Task directions:
All lines in the records below that hold "packets" are to be shown.

┌─ Supplied material

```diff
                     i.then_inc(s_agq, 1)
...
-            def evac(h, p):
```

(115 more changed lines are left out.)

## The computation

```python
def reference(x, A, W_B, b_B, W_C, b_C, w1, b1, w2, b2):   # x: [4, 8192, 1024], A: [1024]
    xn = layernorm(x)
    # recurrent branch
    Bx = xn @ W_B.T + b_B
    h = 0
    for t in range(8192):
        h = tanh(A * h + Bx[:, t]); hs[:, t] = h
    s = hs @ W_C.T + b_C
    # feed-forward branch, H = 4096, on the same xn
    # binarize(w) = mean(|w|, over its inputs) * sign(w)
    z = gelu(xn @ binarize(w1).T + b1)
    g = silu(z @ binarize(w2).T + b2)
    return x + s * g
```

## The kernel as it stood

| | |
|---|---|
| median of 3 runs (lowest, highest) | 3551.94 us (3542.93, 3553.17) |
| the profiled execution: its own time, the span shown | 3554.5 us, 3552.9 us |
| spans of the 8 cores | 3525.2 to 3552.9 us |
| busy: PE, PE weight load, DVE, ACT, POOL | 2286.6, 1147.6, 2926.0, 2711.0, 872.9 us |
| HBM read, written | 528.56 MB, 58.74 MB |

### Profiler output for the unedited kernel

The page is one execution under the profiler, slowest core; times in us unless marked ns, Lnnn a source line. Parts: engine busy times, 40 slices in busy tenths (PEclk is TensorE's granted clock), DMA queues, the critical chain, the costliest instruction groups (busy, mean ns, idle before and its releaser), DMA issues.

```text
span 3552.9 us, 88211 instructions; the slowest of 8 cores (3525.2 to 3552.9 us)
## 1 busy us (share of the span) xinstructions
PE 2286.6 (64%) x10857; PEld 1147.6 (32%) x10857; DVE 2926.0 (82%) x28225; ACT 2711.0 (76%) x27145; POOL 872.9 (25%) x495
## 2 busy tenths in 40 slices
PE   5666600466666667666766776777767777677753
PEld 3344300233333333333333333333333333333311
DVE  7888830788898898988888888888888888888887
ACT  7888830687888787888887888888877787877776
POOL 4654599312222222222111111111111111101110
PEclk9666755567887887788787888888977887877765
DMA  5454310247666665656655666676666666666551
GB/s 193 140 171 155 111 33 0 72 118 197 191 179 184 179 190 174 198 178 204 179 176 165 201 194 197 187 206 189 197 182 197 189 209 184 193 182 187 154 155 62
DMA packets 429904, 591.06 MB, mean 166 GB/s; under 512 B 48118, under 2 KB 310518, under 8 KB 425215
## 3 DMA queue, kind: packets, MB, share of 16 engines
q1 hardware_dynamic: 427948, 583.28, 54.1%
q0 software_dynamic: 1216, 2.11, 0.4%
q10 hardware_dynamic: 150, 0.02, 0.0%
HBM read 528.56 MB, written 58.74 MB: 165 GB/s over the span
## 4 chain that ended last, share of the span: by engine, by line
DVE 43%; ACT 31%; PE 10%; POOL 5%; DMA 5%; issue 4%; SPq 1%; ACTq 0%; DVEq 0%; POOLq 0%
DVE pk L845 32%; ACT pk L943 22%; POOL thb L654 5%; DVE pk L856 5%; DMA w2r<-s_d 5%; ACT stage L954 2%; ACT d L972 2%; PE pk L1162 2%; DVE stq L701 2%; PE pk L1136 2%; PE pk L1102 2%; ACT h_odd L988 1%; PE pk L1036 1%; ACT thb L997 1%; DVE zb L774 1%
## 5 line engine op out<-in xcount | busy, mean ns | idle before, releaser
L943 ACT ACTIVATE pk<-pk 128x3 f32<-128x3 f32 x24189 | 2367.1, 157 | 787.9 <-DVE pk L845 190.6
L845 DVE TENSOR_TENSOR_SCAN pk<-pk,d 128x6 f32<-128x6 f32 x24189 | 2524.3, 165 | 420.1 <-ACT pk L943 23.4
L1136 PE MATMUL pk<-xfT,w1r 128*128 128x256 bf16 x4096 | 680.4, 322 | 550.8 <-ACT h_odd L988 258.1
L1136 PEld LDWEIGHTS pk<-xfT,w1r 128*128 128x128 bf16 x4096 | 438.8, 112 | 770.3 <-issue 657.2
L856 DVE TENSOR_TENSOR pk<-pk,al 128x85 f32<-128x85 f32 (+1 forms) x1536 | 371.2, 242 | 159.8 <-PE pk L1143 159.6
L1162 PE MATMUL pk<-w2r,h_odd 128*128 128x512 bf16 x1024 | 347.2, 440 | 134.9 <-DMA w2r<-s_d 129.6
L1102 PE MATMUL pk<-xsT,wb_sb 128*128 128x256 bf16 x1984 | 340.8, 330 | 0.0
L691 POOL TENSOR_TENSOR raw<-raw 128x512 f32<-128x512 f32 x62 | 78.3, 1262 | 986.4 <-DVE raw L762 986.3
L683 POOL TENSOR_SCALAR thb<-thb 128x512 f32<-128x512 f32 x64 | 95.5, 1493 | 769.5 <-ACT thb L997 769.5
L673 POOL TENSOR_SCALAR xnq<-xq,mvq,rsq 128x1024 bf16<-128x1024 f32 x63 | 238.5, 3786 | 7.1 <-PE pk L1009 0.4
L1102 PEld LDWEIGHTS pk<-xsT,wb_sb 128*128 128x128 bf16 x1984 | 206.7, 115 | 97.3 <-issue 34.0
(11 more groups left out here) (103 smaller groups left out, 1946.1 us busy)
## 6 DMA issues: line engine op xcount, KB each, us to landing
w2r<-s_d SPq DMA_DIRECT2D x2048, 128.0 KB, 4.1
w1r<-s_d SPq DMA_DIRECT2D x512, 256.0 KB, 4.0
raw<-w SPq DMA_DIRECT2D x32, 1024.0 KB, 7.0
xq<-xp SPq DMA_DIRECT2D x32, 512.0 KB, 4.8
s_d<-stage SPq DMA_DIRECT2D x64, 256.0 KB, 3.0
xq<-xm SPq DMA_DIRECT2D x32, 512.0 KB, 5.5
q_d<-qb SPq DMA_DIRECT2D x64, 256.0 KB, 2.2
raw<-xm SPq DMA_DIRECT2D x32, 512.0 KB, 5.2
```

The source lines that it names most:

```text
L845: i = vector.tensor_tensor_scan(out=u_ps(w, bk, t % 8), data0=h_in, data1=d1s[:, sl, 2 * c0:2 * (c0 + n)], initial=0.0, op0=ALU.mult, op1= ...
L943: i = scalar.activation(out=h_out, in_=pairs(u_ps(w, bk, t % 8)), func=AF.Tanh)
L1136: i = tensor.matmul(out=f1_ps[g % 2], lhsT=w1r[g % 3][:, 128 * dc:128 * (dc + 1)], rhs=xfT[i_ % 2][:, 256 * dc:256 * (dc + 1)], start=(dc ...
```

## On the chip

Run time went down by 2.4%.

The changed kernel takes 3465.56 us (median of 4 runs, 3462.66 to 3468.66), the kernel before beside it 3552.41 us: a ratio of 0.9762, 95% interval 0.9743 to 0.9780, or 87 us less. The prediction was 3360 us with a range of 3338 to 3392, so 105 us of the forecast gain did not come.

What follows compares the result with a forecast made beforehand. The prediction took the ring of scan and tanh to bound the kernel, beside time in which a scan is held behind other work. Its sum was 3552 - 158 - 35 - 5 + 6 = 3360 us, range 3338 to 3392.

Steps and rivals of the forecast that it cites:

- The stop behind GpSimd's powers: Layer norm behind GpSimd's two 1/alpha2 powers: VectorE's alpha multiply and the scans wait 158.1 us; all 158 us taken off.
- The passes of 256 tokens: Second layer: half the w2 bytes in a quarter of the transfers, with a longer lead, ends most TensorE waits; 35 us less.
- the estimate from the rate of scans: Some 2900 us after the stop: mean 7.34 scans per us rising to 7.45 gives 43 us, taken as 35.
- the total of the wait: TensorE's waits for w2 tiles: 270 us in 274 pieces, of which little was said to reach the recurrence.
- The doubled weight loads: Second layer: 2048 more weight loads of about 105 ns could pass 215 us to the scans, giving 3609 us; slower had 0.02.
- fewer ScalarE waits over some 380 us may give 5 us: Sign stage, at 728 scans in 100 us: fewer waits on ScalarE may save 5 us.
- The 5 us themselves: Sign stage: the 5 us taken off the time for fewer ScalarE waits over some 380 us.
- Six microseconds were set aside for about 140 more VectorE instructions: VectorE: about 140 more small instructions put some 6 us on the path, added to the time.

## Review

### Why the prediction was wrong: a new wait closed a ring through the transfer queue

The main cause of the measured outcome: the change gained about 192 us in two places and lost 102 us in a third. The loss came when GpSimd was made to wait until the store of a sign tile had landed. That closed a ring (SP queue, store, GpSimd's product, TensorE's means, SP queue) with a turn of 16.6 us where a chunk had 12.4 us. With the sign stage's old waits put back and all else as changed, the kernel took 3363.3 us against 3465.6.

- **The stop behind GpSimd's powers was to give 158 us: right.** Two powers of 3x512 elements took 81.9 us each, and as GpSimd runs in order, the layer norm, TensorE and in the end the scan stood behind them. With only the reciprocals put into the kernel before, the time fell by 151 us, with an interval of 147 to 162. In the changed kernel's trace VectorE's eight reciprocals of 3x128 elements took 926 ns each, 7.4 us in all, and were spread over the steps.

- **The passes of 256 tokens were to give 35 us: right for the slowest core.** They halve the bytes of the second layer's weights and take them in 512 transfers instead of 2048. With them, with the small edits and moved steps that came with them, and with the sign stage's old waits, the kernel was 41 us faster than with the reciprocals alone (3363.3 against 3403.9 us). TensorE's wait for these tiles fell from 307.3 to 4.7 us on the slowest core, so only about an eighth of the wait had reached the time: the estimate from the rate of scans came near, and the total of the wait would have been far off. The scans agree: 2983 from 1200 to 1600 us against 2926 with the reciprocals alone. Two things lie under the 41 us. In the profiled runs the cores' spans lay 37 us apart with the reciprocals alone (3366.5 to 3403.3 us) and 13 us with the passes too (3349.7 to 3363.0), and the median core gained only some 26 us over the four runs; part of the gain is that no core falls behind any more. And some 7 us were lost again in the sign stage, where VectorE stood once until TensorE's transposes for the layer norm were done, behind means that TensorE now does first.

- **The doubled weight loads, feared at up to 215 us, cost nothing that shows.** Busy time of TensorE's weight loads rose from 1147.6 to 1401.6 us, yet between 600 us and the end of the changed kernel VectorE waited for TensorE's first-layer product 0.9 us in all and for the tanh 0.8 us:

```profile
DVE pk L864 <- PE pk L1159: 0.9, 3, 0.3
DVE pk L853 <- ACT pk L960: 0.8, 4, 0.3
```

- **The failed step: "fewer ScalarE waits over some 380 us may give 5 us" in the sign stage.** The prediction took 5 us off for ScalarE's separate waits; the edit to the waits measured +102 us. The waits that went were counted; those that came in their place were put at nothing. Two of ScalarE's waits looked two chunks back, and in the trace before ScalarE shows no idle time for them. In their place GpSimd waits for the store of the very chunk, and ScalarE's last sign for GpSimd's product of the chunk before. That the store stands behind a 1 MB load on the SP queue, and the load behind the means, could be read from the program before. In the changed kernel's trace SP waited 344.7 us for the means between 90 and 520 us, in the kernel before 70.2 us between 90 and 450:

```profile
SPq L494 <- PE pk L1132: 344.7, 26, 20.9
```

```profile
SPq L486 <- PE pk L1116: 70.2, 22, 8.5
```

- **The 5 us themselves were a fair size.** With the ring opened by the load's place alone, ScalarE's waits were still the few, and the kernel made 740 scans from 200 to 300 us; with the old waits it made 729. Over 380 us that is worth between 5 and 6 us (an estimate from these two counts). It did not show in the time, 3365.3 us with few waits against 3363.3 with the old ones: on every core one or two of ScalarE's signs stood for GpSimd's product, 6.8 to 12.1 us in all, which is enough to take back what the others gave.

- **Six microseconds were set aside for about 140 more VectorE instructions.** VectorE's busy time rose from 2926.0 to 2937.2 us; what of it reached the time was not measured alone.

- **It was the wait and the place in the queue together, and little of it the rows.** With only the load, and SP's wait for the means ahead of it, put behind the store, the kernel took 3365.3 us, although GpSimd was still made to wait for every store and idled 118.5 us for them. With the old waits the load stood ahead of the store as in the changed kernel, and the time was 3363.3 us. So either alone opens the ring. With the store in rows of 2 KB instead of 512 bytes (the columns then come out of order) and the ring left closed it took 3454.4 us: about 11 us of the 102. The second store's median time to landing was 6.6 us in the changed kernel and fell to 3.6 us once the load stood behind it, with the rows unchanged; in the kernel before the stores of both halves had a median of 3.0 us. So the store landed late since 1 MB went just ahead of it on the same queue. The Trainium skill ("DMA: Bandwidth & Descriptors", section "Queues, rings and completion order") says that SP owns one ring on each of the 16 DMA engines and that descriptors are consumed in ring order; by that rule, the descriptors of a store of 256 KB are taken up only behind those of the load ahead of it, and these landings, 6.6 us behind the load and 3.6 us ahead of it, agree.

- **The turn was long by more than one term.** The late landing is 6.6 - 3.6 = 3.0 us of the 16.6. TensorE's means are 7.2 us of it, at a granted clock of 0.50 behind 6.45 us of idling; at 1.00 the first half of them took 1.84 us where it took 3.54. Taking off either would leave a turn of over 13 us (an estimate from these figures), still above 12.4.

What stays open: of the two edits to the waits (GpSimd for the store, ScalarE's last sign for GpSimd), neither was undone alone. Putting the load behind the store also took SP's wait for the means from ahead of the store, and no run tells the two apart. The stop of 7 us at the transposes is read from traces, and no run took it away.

└─

Expected answer:
DMA packets 429904, 591.06 MB, mean 166 GB/s; under 512 B 48118, under 2 KB 310518, under 8 KB 425215
## 3 DMA queue, kind: packets, MB, share of 16 engines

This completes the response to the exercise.